The fund has become even more valuable this year for people in the top tax brackets. An investor in the 39.6% bracket who owns a tax-exempt bond paying 3.5% will experience a taxable-equivalent yield of 5.8%. And after accounting for the new 3.8% Medicare surtax applying to taxable investment income, the taxable-equivalent yield would total 6.18%, Ms. Shafer said.

CREDIT RESEARCH

She attributes the superior performance of the fund, which has $3.4 billion invested in 557 holdings that have weighted average maturities of three to 10 years, to its dedication to fundamental credit research. It’s crucial to keep a close eye on the local economy and political factors that could affect the jurisdiction that issued the bond.
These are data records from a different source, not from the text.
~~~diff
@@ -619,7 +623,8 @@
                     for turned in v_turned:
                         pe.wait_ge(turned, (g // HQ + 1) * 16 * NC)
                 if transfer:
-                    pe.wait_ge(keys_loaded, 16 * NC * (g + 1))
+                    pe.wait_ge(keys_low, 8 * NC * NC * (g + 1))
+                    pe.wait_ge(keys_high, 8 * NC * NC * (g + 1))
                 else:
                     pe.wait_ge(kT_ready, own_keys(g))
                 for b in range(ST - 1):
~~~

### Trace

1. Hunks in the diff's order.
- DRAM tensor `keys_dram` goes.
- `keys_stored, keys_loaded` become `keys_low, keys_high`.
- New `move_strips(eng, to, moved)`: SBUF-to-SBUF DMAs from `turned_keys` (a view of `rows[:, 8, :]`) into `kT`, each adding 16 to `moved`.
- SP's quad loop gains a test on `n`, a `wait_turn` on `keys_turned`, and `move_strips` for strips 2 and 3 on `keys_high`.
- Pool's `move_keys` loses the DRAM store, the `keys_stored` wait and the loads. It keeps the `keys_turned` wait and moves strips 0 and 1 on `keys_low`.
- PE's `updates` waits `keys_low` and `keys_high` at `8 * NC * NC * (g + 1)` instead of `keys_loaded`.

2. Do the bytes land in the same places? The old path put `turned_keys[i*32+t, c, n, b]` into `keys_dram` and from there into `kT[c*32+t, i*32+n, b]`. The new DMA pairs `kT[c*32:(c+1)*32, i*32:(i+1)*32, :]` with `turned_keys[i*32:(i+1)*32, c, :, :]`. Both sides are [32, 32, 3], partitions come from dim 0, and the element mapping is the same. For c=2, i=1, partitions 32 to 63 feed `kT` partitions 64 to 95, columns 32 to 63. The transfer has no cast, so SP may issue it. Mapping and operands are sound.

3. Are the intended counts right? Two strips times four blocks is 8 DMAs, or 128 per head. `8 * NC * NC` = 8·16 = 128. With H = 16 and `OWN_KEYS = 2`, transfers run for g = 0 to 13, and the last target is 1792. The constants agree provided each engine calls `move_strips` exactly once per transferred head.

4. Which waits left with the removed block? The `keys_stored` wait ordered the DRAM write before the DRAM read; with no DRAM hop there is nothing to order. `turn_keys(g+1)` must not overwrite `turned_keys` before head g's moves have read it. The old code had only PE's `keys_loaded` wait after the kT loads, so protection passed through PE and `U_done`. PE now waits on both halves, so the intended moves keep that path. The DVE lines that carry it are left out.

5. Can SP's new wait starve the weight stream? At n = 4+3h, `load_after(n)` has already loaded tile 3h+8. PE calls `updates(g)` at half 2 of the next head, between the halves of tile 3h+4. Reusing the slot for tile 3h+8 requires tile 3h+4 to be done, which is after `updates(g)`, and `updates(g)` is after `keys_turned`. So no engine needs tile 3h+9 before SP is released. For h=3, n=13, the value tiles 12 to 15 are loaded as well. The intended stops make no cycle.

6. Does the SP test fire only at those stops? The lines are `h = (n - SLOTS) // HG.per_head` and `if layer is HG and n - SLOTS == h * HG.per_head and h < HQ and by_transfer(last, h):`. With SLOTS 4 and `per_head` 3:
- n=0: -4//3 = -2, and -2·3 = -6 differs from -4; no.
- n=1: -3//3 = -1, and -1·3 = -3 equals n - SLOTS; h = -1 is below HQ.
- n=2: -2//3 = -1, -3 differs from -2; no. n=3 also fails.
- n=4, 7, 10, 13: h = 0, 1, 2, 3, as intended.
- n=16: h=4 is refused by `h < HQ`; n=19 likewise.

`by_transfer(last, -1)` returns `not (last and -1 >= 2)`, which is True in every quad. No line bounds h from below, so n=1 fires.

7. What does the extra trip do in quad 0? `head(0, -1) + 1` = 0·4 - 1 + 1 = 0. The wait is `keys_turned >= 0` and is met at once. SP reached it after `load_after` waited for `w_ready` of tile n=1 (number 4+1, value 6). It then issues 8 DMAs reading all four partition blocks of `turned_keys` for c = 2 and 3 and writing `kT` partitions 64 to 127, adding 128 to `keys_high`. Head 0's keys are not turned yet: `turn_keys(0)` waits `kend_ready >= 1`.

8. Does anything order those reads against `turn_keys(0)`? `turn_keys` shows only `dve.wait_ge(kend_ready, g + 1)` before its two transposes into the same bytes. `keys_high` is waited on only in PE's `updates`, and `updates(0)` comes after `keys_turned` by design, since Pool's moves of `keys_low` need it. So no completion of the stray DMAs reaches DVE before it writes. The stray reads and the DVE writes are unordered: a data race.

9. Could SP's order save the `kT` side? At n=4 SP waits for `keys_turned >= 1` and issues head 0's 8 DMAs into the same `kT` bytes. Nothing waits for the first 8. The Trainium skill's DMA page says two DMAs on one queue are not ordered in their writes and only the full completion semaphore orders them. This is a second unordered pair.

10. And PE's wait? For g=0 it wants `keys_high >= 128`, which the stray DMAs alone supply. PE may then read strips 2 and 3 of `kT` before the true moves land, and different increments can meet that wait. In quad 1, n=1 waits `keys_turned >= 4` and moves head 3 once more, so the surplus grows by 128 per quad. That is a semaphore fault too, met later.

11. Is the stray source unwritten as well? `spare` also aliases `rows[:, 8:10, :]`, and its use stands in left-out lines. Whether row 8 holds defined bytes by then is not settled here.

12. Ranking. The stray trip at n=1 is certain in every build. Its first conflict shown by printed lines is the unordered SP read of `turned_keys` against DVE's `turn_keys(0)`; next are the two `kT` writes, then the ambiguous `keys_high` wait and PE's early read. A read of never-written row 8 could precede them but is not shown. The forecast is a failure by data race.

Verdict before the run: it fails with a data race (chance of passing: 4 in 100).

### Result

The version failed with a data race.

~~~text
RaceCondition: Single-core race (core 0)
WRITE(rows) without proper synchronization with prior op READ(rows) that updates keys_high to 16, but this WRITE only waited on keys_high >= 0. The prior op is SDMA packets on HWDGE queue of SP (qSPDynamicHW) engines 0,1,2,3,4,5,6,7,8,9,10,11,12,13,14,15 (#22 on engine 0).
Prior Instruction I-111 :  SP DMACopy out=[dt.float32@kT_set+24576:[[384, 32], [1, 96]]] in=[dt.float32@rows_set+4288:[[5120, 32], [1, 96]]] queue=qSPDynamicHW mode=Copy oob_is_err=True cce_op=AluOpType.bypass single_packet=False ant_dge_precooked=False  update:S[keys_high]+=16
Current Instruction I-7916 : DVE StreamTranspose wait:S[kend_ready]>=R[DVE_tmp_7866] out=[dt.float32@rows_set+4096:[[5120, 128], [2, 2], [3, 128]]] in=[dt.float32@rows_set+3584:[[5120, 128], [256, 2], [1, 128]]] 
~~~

Essentially, her researchers have managed to keep her out of muni disasters such as the debacle in Illinois, which has no plan for how it will fund its $96.8 billion pension liability.

A team of five financial analysts researches every bond that the fund buys, and makes independent credit decisions about that security, considering its fiscal management, liquidity and ratios, Ms. Shafer said. Most of the fund’s purchases are investment-grade bonds, but it also incorporates some A-rated or even BBB-rated bonds, she said.

“Our research gives us a deep understanding of the risks, and we make sure we get paid for the risk,” she said. “We like to find undervalued bonds when we can take advantage of that.”

Ms. Shafer focuses the fund on garnering tax-free income without taking on undue risk. Its investments include issues such as Harris County, Texas, Industrial Development Corp. — the fund’s largest holding — and the New York State Dormitory Authority.

An Arkansas native and the first in her family to earn a college degree, Ms. Shafer has spent her 22-year career at USAA Investments, the mutual fund branch of USAA, which sells insurance and other financial products to members of the military and their families. Ms. Shafer’s intermediate muni bond fund has about 40,000 shareholders, half of whom are current or former servicemen and women. Most of the other shareholders are members of USAA.

Recruited from Texas State University, where she majored in accounting, Ms. Shafer soon moved into fixed income, where she worked for four years as a credit analyst before managing a tax-exempt money market fund. She also earned a master’s degree in finance from the University of Texas-San Antonio.

In addition to USATX, Ms. Shafer manages the USAA Tax-Exempt Short Term Fund (USSTX) and the New York Bond Fund (USNYX), overseeing a total of $5.8 billion in municipal bond assets.